Transcribe the stretch of entries below from the line with "8), (64,), 0, max(1, 32" through the line with "3, 8, jnp.int32)", exactly and with both ends included; leave out all other lines.

========================================================================

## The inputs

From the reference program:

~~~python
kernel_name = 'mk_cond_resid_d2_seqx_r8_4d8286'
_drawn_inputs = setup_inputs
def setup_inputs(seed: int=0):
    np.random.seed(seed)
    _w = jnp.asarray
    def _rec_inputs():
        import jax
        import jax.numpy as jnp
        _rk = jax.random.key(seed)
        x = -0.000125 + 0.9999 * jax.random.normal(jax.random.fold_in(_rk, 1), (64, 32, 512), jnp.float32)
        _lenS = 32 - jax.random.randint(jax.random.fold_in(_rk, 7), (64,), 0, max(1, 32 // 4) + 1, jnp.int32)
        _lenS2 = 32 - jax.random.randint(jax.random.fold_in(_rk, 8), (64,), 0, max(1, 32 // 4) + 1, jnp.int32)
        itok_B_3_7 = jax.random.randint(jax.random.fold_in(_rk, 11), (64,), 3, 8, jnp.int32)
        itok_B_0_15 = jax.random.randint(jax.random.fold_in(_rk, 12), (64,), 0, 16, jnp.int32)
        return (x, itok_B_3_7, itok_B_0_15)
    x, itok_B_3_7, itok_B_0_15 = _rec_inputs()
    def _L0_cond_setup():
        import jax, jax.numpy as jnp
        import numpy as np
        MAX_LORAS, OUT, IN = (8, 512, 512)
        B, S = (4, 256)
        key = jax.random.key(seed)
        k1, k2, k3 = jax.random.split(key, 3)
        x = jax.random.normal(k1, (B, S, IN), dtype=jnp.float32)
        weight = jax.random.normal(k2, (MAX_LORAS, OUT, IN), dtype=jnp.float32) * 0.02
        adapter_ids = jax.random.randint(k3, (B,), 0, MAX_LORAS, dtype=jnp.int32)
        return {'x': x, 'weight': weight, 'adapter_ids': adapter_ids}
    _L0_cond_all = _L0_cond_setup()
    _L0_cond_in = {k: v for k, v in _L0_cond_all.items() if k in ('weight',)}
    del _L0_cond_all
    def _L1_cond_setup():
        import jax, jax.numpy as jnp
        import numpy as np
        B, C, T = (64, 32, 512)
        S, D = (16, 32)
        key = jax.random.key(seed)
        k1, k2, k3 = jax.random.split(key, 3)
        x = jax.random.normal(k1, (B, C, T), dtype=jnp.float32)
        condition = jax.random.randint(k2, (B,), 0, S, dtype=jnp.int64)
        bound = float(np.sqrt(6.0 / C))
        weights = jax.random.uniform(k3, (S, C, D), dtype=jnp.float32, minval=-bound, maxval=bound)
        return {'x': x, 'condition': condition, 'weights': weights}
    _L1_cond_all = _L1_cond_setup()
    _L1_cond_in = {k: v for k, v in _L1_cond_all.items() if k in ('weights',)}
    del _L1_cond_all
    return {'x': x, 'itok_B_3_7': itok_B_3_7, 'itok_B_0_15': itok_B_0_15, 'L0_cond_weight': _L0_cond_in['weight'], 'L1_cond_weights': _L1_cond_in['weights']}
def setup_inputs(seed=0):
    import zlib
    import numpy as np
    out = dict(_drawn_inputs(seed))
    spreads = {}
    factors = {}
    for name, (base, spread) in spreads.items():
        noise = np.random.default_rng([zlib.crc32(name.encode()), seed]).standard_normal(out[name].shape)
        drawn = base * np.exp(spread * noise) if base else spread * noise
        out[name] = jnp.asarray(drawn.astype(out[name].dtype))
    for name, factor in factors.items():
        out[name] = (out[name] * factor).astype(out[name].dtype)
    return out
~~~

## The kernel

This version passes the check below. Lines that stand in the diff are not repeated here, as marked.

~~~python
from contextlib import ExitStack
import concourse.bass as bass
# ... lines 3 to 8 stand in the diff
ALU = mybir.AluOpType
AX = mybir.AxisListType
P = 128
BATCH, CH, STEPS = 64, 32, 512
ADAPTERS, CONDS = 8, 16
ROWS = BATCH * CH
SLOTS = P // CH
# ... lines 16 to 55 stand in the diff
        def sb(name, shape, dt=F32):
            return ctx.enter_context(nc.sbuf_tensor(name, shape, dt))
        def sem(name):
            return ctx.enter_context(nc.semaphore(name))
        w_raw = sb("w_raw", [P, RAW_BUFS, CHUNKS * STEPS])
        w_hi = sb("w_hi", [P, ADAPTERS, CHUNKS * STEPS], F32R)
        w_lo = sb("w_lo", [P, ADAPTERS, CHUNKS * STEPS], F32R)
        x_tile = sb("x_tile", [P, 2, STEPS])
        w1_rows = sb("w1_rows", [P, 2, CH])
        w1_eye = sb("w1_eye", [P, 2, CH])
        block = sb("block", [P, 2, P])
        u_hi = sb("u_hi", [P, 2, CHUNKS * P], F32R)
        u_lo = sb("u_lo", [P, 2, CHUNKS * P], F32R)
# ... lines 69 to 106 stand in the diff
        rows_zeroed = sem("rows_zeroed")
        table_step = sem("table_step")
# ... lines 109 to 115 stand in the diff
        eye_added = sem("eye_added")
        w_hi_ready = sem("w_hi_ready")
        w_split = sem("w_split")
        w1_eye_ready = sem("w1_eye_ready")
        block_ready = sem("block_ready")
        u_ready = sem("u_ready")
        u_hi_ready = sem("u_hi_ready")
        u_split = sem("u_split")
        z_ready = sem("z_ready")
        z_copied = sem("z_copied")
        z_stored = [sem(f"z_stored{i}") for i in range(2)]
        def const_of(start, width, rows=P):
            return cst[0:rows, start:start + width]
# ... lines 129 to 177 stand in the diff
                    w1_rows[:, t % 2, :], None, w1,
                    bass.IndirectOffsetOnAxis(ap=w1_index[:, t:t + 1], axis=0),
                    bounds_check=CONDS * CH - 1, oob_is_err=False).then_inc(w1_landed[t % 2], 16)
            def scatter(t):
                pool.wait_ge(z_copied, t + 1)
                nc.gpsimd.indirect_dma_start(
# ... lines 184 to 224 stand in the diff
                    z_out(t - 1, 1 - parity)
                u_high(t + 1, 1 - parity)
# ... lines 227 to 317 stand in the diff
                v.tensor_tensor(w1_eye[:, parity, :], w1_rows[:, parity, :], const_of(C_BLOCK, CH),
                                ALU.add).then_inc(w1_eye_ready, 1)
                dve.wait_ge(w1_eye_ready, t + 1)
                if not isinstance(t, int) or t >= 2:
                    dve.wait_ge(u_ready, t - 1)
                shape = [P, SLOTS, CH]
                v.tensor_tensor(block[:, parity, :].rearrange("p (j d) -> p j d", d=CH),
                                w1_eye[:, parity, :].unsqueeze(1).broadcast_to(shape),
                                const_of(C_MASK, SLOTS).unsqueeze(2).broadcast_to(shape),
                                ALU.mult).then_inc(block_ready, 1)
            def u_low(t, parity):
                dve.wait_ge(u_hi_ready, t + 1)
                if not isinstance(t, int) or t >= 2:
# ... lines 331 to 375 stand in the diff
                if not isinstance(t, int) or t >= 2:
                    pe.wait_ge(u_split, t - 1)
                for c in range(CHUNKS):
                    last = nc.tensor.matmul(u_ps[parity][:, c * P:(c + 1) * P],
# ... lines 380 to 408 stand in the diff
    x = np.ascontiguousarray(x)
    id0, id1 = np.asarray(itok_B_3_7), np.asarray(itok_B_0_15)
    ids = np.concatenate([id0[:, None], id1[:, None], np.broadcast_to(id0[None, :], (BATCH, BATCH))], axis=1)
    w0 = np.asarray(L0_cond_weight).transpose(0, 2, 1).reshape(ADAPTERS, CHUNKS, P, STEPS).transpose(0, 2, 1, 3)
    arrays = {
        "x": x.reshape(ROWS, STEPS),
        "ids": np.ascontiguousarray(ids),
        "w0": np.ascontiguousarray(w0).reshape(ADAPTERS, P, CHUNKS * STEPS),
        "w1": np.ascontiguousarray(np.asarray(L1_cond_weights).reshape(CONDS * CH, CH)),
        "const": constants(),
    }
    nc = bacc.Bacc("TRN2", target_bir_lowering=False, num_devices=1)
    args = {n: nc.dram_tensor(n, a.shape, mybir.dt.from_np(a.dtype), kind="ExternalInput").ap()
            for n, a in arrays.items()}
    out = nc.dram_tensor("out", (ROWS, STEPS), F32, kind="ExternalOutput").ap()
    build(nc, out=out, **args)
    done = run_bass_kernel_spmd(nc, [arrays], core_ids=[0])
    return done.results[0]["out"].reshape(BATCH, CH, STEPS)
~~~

========================================================================

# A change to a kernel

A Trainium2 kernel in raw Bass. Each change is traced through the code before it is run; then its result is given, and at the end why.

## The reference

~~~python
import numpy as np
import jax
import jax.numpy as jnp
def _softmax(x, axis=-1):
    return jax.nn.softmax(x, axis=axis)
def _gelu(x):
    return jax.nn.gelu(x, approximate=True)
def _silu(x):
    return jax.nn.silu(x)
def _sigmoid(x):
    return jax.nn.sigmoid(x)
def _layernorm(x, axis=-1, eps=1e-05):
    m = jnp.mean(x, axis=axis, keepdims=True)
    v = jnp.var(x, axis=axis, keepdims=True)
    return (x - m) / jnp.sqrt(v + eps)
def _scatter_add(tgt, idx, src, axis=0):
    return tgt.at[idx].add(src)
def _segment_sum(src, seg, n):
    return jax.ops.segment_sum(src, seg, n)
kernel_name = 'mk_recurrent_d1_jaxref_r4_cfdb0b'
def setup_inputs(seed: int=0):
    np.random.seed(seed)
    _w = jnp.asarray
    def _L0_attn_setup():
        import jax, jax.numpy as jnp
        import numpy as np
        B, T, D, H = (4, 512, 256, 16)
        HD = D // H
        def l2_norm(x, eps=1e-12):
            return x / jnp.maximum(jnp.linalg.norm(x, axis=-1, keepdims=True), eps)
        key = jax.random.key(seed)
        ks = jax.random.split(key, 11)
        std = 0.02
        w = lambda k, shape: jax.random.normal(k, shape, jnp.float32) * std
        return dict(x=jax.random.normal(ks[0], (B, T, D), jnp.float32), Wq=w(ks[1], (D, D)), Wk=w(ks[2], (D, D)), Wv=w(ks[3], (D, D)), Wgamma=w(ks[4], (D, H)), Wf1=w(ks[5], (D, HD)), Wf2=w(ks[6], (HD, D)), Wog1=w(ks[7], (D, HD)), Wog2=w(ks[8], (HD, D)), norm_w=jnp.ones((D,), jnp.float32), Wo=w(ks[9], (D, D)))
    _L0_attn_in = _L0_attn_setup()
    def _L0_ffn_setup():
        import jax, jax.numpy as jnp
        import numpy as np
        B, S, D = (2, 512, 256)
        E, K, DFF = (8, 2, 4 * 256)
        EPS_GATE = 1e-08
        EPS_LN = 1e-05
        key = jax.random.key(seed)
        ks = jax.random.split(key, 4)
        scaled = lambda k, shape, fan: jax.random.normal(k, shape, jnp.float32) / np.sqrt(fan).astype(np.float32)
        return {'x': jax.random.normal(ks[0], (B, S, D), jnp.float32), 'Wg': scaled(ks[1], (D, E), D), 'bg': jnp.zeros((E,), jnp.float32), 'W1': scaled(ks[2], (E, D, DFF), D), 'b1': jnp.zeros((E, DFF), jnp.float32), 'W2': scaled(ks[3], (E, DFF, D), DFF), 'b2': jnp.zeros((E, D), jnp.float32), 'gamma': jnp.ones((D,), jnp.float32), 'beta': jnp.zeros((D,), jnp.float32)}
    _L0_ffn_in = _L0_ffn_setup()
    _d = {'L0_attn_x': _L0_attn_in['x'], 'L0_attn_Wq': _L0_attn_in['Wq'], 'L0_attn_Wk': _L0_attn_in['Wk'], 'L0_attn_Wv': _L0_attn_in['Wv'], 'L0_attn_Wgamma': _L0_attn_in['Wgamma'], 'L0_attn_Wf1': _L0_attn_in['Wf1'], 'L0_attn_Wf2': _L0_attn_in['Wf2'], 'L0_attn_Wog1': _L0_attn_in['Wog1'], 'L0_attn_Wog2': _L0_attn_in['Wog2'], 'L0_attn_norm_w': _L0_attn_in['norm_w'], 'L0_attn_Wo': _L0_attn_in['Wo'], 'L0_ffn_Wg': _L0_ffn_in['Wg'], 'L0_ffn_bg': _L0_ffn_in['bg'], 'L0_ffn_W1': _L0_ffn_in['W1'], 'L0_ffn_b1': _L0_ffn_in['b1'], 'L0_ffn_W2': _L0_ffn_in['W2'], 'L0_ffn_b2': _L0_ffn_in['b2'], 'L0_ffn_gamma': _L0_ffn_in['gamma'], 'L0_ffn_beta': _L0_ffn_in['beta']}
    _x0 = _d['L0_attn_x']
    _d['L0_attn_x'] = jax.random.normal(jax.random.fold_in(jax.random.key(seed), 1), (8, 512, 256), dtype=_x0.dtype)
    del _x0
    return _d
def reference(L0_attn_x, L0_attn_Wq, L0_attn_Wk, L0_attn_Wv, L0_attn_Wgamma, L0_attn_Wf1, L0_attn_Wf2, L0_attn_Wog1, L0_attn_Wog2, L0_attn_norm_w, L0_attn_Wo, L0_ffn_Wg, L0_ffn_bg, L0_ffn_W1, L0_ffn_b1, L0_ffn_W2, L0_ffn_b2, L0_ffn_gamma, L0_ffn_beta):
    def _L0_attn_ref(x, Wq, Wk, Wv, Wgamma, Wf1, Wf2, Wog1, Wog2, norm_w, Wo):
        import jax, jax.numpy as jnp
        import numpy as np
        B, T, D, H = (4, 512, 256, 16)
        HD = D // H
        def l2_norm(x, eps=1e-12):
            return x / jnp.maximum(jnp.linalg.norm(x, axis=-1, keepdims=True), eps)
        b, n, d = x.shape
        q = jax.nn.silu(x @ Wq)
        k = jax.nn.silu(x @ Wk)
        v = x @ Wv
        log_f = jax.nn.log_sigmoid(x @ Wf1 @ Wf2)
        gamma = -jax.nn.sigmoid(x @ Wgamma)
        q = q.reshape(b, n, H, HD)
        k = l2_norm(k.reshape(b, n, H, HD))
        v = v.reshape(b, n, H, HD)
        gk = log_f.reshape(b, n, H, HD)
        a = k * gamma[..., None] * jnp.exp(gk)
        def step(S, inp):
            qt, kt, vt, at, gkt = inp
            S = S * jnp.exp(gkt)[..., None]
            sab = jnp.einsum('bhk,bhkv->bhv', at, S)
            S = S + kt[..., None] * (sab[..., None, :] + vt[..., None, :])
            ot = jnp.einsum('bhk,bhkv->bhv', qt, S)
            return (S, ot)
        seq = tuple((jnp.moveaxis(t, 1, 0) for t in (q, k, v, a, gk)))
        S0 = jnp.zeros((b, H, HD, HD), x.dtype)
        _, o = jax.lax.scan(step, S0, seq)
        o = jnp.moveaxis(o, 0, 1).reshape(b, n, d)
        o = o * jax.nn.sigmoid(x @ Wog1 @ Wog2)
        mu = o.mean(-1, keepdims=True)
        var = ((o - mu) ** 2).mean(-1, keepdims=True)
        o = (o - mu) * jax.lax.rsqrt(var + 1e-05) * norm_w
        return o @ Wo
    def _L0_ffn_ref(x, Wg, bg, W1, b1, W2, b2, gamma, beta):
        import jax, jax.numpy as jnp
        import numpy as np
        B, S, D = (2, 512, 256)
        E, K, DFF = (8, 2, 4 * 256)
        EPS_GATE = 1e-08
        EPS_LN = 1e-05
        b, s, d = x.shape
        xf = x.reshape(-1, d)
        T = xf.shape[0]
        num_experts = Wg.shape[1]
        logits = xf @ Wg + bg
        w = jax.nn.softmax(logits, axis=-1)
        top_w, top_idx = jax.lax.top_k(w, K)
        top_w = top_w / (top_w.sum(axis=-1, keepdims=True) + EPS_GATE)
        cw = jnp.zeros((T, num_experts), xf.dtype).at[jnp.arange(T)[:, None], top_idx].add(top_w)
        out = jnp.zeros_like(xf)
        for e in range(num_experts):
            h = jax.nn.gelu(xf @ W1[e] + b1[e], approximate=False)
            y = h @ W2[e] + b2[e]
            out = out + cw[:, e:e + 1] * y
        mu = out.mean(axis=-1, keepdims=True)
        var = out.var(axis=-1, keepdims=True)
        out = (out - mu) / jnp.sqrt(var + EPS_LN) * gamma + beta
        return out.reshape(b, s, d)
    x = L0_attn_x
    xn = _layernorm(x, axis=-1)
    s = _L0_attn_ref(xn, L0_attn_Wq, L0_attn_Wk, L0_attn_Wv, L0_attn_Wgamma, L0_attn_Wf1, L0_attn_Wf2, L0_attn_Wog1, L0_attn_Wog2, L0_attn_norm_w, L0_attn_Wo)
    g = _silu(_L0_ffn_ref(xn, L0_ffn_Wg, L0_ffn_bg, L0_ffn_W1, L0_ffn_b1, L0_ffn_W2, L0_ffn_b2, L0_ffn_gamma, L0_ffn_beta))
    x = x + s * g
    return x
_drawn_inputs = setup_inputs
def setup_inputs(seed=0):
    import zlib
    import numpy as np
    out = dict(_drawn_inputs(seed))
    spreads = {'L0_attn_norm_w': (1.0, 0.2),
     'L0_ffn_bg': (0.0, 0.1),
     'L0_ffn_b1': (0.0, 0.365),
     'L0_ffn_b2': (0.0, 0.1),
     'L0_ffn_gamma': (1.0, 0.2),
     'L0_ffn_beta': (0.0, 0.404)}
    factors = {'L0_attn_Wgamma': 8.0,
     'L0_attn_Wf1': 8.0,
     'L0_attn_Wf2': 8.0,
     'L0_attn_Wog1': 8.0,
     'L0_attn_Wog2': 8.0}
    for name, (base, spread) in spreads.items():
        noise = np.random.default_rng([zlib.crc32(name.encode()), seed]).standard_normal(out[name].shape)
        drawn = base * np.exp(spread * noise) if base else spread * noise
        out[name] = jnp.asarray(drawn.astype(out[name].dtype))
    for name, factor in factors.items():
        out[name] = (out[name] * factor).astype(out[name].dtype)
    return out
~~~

========================================================================

◆ **EXPECTED ANSWER**
        _lenS2 = 32 - jax.random.randint(jax.random.fold_in(_rk, 8), (64,), 0, max(1, 32 // 4) + 1, jnp.int32)
        itok_B_3_7 = jax.random.randint(jax.random.fold_in(_rk, 11), (64,), 3, 8, jnp.int32)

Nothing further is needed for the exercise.